Het LIGO-Virgo meetnetwerk voor zwaartekrachtsgolven heeft voor het eerst waargenomen dat uit een paar uitzonderlijk zware botsende neutronensterren mogelijk een zwart gat is ontstaan. Dat komt naar voren uit een nieuwe analyse van de zwaartekrachtsgolf die op 25 april 2019 werd opgevangen door het netwerk. Het is de tweede keer ooit dat LIGO-Virgo een signaal van botsende neutronensterren waarneemt, de meeste waargenomen ruimtetijdgolven komen van botsende zwarte gaten.

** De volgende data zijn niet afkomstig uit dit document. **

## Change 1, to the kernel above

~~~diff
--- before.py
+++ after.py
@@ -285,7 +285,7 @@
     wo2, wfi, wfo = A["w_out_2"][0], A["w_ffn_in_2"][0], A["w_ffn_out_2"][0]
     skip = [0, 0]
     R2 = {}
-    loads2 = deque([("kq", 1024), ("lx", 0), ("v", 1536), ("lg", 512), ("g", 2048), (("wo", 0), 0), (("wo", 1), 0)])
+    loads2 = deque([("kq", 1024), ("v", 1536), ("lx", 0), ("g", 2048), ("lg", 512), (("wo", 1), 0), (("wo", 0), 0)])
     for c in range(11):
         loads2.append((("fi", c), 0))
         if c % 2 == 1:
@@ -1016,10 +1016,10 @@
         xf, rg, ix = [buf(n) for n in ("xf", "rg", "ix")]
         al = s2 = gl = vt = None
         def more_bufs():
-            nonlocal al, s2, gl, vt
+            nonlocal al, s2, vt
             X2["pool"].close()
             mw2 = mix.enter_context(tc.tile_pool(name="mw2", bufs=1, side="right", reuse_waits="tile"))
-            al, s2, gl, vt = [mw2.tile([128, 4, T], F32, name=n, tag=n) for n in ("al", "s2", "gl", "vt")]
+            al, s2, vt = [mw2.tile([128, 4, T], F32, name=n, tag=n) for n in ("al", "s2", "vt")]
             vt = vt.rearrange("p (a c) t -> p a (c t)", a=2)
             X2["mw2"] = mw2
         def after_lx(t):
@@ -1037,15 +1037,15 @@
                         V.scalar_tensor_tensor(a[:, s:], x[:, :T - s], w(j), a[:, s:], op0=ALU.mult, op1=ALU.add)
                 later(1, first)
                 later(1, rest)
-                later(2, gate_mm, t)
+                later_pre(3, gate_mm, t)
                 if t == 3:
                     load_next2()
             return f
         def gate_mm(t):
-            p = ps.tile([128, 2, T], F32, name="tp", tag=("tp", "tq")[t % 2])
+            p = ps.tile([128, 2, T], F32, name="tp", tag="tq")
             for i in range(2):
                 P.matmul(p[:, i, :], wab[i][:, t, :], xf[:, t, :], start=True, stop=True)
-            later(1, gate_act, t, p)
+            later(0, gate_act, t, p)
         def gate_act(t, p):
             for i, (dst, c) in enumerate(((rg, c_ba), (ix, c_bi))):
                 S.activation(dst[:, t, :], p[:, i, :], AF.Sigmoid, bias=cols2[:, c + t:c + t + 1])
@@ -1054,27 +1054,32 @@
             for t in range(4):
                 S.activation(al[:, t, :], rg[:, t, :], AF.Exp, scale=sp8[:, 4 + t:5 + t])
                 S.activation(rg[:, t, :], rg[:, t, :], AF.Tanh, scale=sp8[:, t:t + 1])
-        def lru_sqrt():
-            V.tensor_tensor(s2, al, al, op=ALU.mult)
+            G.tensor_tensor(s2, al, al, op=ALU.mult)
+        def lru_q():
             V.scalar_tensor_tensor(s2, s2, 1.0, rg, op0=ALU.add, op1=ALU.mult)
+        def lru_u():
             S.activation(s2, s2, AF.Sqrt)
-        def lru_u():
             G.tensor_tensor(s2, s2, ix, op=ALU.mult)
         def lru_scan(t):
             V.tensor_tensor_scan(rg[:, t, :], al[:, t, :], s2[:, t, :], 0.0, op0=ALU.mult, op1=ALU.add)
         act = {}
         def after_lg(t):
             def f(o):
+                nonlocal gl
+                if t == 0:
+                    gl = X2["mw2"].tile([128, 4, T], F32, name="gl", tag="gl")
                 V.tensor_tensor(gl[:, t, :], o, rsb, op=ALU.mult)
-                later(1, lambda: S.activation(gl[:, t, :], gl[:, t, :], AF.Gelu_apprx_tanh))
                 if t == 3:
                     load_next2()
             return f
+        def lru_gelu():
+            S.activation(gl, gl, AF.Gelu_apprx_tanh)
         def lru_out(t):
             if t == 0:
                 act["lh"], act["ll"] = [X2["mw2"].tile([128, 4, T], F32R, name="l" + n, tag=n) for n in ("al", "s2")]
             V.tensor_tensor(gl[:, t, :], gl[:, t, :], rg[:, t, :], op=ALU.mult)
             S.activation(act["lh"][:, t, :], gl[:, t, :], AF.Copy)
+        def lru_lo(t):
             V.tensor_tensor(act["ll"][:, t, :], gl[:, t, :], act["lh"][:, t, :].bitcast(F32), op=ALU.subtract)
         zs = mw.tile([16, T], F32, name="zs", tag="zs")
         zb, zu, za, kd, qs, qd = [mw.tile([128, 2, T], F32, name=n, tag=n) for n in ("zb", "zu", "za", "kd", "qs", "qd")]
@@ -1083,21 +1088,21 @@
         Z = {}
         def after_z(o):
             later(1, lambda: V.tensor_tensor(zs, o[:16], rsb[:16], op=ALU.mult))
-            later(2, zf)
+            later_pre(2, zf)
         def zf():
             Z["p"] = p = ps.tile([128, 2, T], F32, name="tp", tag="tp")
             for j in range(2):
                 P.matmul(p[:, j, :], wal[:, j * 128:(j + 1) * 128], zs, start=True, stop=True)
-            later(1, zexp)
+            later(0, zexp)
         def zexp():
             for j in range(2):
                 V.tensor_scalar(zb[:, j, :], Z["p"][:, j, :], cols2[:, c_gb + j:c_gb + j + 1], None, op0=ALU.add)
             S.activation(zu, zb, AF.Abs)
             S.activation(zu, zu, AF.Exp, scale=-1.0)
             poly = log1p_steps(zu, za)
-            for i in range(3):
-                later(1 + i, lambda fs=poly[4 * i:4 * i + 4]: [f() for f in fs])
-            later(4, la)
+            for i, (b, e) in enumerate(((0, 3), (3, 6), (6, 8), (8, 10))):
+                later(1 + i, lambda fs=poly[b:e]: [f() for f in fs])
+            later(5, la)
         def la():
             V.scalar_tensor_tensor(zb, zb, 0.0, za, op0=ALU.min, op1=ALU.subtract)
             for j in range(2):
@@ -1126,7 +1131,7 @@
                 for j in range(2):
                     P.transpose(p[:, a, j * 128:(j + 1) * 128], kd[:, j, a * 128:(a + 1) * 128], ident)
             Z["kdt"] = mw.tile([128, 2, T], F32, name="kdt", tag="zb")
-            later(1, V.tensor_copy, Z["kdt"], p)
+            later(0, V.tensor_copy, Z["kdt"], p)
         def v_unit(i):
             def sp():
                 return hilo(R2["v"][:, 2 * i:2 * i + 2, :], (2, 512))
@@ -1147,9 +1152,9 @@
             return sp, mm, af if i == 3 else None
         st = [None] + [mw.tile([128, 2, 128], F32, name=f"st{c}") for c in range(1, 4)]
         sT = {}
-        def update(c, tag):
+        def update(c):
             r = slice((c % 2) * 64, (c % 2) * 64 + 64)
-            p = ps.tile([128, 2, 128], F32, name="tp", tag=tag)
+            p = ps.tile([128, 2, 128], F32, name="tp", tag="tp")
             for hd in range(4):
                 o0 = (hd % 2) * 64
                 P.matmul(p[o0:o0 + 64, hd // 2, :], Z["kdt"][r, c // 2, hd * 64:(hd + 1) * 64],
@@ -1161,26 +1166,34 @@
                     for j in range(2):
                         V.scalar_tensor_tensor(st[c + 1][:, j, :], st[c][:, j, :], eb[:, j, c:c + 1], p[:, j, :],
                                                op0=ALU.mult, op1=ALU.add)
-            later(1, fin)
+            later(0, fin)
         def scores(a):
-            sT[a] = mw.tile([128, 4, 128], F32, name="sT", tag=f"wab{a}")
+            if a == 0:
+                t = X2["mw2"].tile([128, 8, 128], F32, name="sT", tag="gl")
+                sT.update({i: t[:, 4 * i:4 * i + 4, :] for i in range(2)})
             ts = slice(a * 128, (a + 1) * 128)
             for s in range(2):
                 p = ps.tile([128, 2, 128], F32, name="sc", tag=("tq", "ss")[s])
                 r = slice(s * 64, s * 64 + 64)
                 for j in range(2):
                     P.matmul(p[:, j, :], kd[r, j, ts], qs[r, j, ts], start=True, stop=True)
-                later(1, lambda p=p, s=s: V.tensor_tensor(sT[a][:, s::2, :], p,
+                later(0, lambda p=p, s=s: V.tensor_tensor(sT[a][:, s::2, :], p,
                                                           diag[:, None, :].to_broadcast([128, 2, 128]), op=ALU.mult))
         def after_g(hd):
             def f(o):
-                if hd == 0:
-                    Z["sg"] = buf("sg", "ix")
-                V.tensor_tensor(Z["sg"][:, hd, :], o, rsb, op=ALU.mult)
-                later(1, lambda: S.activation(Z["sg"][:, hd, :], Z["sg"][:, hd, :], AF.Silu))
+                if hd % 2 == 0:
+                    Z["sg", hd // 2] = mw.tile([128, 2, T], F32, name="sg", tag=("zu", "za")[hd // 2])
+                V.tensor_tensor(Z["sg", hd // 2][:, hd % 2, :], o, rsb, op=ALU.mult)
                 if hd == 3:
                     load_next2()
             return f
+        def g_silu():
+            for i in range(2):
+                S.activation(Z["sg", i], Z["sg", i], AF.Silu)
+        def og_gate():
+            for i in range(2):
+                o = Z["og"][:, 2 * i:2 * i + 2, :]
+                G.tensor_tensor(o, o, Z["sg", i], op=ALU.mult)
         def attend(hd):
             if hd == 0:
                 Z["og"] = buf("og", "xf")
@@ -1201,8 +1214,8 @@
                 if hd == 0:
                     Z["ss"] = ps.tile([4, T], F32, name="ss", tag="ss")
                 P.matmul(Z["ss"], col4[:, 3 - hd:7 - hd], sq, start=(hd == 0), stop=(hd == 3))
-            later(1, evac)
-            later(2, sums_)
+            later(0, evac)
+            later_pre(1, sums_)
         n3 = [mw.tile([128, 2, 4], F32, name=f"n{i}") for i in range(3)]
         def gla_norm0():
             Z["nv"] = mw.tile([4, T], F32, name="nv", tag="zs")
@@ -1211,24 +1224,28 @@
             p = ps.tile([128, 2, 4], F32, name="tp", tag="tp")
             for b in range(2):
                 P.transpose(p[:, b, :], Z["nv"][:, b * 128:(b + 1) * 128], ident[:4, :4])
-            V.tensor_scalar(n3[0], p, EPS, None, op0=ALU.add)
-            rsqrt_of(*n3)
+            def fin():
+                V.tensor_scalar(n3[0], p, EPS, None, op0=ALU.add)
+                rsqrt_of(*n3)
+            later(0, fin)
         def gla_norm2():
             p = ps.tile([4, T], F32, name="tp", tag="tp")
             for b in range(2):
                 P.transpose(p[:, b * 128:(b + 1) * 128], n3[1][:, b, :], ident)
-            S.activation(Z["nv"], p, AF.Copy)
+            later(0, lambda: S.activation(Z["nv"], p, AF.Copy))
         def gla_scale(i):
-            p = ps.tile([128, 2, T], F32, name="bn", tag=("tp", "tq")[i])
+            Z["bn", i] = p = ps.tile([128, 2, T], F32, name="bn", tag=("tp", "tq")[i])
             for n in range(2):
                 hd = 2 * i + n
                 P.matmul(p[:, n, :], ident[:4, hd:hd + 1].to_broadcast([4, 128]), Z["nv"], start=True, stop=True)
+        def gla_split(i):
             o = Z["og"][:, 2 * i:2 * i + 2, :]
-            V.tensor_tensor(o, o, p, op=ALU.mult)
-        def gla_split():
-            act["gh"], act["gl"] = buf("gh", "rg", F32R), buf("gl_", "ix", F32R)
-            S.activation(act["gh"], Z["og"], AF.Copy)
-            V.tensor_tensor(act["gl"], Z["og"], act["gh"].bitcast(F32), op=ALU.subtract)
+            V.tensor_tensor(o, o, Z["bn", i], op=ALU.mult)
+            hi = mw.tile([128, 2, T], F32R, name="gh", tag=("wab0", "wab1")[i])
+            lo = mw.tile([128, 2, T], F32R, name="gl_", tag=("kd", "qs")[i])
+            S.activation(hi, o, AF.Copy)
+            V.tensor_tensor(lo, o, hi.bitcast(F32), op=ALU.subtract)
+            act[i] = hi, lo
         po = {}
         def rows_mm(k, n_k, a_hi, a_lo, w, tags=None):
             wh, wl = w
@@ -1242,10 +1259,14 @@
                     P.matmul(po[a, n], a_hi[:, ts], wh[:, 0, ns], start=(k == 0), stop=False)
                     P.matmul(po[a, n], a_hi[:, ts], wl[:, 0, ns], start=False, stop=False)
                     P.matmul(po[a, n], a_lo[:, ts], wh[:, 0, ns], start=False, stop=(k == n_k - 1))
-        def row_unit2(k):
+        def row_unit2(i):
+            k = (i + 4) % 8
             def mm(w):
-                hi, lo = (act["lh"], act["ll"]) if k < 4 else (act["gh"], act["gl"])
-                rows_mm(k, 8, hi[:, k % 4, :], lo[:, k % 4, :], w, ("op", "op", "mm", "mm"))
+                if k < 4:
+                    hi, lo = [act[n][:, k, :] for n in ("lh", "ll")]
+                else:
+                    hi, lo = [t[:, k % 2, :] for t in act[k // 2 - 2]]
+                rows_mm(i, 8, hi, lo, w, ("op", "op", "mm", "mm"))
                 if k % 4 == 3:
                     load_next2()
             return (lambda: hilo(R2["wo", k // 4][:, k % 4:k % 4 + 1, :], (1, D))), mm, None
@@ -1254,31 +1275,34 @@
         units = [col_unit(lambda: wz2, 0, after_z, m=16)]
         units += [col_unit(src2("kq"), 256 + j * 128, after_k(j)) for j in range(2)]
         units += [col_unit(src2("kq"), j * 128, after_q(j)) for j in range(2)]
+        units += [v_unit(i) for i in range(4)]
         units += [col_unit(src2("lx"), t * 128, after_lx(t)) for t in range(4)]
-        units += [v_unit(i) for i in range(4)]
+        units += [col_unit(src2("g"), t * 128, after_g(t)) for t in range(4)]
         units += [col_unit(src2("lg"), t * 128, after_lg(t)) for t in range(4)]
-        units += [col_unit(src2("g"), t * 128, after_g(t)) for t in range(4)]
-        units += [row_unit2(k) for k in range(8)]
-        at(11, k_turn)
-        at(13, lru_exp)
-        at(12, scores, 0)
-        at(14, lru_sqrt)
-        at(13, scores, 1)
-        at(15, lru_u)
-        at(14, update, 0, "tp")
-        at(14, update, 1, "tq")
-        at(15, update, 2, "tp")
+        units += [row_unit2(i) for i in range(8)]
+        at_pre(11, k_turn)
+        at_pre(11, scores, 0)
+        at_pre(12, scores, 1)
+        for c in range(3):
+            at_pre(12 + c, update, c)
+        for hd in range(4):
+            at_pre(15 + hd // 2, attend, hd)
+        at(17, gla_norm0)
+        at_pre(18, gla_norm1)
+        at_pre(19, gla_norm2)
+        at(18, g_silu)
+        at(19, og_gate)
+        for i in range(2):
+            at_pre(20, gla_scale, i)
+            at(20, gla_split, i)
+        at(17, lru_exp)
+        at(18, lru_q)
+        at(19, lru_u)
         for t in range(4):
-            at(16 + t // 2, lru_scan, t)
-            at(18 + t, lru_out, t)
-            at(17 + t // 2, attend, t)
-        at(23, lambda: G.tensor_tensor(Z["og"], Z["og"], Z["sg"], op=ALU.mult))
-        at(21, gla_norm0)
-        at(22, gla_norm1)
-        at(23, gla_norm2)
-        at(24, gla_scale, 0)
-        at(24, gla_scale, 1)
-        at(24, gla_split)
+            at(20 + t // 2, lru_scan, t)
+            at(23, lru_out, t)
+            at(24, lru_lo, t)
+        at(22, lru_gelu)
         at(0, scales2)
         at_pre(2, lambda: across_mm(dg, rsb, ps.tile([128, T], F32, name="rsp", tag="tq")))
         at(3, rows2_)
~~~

De metingen zijn op 5 januari 2020 gepresenteerd op de jaarvergadering van de American Astronomical Society AAS in Honolulu, Hawaiï, en tegelijk ingediend bij Astrophysical Journal Letters. LIGO-Virgo heeft een persverklaring en een populaire uitleg uitgegeven over de waarneming gedurende de derde meetcyclus O3 die een vol jaar duurt. Sinds april 2019 nam het netwerk tientallen zwaartekrachtsgolven waar, verreweg de meeste van botsende zwarte gaten.
‘De waarneming van nog een tweede botsende neutronendubbelster betekent dat we er daarvan meer gaan zien in de toekomst, hopelijk luider en dichterbij en met een lichtsignaal, met meer informatie dan in dit signaal’, zegt gravitatiegolfexpert en Nikhef-fysicus Chris Van Den Broeck, verbonden aan de Universiteit Utrecht.
De analyses van de zwaartekrachtsgolven van 25 april wijzen op een bijzondere astronomische gebeurtenis. Uit de trilling is af te leiden dat na de botsing een object van 3,4 zonsmassa’s kan zijn ontstaan, op een afstand van ongeveer 500 miljoen lichtjaar.
Deze 3,4 zonsmassa’s zou uitzonderlijk zwaar zijn voor een object dat is ontstaan uit twee om elkaar draaiende neutronensterren, de compacte restanten van geëxplodeerde sterren. Astronomen kennen tientallen paren neutronensterren in de Melkweg, maar altijd tot een gezamenlijke massa van hooguit 2,9 zonsmassa’s.
Experts vermoeden daarom eerder dat het bij GW190425 kan gaan om een botsing van twee ongewoon zware neutronensterren die daarna een nieuw zwart gat hebben gevormd van 3,4 zonsmassa’s. Van Den Broeck houdt daarbij wel nog een slag om de arm. ‘De massa’s in deze gebeurtenis lijken weliswaar hoog, maar de fouten marges zijn dat ook’, zegt hij.
Het Nationaal instituut voor subatomaire fysica Nikhef is partner in het Virgo-observatorium en nauw betrokken bij de analyses van de metingen. Detectoren als LIGO en Virgo meten met lasers minieme trillingen van de ruimte die ontstaan als om elkaar tollende objecten met extreme zwaartekracht op elkaar botsende en Einsteins ruimtetijd laten beven. Uit het trillingspatroon zijn veel eigenschappen van de bron en de botsing af te lezen.
De eerste neutronensterbotsing op een afstand van 140 miljoen lichtjaar werd gemeten in augustus 2017, en kort daarna ook met telescopen waargenomen als een lichtflits. Die gebeurtenis betekende de geboorte van de zogeheten multimessenger-astronomie waarbij gebeurtenissen tegelijk met verschillende technieken worden waargenomen. Uit het licht kon worden afgeleid dat bij de botsing zware elementen als goud gevormd moeten zijn.
Na de nieuwe neutronensterbotsing van 25 april 2019 op 3,5 keer zo grote afstand is geen lichtverschijnsel waargenomen door telescopen. De zwaartekrachtsgolf werd die dag vooral gemeten door het LIGO Livingstone station van het netwerk. De tweede detector in de VS in Hanford was op dat moment uit bedrijf. En voor de Virgo-detector in Pisa, Italië, was het signaal relatief zwak.
Combinatie van de waarnemingen van Hanford en Pisa wijst naar een brongebied van ongeveer eenvijfde van de hele hemel. In 2017 besloeg het zoekgebied slechts 0,04 procent van de sterrenhemel en was de afstand kleiner, waardoor het lichtsignaal tien keer helderder was.